Data for this exercise ▸
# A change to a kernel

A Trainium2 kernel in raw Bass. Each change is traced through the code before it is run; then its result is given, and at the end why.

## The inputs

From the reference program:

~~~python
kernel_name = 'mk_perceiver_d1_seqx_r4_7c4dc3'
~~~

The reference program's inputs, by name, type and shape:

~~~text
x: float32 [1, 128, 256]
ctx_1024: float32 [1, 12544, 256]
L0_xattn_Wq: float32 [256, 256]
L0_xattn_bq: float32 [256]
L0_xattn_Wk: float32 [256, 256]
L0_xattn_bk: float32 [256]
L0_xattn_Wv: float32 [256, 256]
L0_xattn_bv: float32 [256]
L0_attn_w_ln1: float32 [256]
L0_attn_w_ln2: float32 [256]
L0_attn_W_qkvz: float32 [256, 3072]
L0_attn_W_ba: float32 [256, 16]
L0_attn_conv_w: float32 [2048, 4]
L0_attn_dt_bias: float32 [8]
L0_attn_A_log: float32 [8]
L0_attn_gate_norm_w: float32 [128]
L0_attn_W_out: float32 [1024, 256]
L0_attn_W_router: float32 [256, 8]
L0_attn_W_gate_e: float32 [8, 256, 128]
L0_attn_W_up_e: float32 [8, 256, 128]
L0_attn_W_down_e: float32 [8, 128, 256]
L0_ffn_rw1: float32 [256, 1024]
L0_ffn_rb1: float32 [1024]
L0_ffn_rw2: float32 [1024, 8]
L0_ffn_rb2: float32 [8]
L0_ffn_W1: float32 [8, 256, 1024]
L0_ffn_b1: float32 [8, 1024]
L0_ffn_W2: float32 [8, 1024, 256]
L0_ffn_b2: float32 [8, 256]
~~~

Assignment ▸ Could you reproduce all the records exactly?

Finished task ▸
# A change to a kernel

A Trainium2 kernel in raw Bass. Each change is traced through the code before it is run; then its result is given, and at the end why.

## The inputs

From the reference program:

~~~python
kernel_name = 'mk_perceiver_d1_seqx_r4_7c4dc3'
~~~

The reference program's inputs, by name, type and shape:

~~~text
x: float32 [1, 128, 256]
ctx_1024: float32 [1, 12544, 256]
L0_xattn_Wq: float32 [256, 256]
L0_xattn_bq: float32 [256]
L0_xattn_Wk: float32 [256, 256]
L0_xattn_bk: float32 [256]
L0_xattn_Wv: float32 [256, 256]
L0_xattn_bv: float32 [256]
L0_attn_w_ln1: float32 [256]
L0_attn_w_ln2: float32 [256]
L0_attn_W_qkvz: float32 [256, 3072]
L0_attn_W_ba: float32 [256, 16]
L0_attn_conv_w: float32 [2048, 4]
L0_attn_dt_bias: float32 [8]
L0_attn_A_log: float32 [8]
L0_attn_gate_norm_w: float32 [128]
L0_attn_W_out: float32 [1024, 256]
L0_attn_W_router: float32 [256, 8]
L0_attn_W_gate_e: float32 [8, 256, 128]
L0_attn_W_up_e: float32 [8, 256, 128]
L0_attn_W_down_e: float32 [8, 128, 256]
L0_ffn_rw1: float32 [256, 1024]
L0_ffn_rb1: float32 [1024]
L0_ffn_rw2: float32 [1024, 8]
L0_ffn_rb2: float32 [8]
L0_ffn_W1: float32 [8, 256, 1024]
L0_ffn_b1: float32 [8, 1024]
L0_ffn_W2: float32 [8, 1024, 256]
L0_ffn_b2: float32 [8, 256]
~~~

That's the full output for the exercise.